First, and most basic, is the listicle. “109 Cats in Sweaters is literally that,” says Shepherd. “There’s nothing more going on there.”

Second is the definitive list — the list that sets out to encompass all of something, like The 50 Cutest Things that Ever Happened. These lists have a strong tendency to go viral — 316,000 Facebook likes on that one so far — but they take a lot of effort.

“I didn’t just go and find 50 cute pictures that I liked. I thought back to my five years of scouring for cute animals on the Internet and the ones that really struck me and stuck with me,” he said. “Compiling that list took a huge amount of time and required having spent a lot of time looking at these things, whereas if you do something that is kind of more simple, you don’t want to put a big round number.”

And finally, there is the framework list — the list that only exists to structure a narrative. Take, for example, 54 Reasons You Should Go To A Dog Surfing Competition Before You Die.

The number 54, “in that case, that’s just a way of organizing this story that I’m telling about this amazing experience I had watching these dogs surf in San Diego,” Shepherd says. “If one of the items is that bulldogs are better surfers, and I have five great bulldog pictures that I’ll group under that number, it sort of doesn’t really matter.”
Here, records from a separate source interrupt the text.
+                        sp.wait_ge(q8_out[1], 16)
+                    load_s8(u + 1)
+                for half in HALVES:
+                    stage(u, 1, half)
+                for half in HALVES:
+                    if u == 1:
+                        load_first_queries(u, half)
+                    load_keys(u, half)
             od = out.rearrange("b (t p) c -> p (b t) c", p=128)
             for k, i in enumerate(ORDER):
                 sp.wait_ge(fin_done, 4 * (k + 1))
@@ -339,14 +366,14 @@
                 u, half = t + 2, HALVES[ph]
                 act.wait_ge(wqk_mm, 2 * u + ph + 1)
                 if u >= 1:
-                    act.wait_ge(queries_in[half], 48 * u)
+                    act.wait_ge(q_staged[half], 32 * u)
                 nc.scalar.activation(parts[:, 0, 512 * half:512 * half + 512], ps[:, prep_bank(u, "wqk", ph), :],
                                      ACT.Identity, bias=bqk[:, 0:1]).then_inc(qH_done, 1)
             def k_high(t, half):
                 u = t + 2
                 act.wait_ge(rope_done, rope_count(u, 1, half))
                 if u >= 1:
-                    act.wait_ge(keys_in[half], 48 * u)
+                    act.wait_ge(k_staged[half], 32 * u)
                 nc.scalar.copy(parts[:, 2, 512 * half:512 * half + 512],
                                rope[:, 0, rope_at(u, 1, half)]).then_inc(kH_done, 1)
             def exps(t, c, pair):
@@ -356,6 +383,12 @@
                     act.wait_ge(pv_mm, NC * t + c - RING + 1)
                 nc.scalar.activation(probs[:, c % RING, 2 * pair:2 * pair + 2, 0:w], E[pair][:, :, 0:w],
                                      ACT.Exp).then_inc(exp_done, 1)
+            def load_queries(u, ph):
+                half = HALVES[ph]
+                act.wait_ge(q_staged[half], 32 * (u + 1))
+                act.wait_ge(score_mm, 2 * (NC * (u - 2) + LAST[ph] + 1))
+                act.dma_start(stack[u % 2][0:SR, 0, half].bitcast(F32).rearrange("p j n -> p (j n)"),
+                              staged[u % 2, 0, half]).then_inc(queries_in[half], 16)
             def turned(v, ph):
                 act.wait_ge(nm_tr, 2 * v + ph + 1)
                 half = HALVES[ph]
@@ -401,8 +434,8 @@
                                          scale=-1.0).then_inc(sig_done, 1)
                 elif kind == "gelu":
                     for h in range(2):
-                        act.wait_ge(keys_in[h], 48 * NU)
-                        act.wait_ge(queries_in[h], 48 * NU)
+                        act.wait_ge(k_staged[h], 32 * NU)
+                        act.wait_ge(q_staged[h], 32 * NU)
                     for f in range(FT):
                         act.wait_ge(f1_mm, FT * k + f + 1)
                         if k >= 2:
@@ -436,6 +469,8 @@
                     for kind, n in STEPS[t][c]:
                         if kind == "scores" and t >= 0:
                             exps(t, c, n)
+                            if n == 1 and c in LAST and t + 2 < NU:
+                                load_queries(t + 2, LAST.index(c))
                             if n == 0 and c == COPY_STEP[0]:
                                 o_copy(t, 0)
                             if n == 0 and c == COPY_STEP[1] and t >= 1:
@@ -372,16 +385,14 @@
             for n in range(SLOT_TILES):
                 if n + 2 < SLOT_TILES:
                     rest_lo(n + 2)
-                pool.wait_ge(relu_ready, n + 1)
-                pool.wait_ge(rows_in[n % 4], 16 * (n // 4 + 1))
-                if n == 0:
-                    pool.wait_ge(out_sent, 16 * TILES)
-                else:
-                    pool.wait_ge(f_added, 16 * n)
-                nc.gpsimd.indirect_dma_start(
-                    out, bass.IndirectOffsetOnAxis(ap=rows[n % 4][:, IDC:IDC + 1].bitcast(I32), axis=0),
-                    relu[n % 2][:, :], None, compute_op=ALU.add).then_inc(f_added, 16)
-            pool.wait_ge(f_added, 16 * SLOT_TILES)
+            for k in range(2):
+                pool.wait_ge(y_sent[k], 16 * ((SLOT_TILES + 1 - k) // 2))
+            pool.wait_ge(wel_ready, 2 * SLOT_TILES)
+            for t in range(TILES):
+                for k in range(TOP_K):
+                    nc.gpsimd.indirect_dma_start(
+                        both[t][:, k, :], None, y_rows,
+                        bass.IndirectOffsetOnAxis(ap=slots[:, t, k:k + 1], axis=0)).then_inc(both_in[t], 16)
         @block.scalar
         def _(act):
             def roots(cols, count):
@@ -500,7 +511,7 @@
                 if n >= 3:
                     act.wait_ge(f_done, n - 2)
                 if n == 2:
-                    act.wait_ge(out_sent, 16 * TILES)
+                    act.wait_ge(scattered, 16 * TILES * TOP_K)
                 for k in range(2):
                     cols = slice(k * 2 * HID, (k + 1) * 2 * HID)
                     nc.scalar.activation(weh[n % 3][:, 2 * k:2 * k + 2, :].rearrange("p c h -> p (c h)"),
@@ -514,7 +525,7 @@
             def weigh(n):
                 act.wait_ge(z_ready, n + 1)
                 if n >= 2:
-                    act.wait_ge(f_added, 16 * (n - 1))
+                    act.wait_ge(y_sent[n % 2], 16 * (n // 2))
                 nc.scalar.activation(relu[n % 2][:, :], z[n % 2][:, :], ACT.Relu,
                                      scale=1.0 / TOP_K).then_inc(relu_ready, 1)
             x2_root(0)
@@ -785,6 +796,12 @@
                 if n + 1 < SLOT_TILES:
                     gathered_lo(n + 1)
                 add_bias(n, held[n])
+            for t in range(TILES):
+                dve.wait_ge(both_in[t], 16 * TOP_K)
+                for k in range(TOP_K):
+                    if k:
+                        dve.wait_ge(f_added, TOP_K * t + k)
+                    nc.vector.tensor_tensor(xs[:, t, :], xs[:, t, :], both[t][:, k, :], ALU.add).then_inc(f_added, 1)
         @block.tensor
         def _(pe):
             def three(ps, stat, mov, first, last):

This is the most important kind of list for BuzzFeed, the one that helped it get past its reputation for creating Internet drivel and begin building a broader audience. This kind of list has the best content, but also the most arbitrary length — there are as many items as it takes for the story to be done.

“The thing that I’ve been saying recently about lists is a list is just a scaffolding for a story. It’s just a way of organizing information,” says Shepherd. “I mean, The Odyssey is 24 chapters. You could call that 24 Chapters About Odysseus. That’s, like, a really great list. Really top notch. Really, really viral. Super viral.” 

That’s heady stuff. But the point is, list length has more to do with what’s in the list than with trying to guess which lengths readers are most likely to click.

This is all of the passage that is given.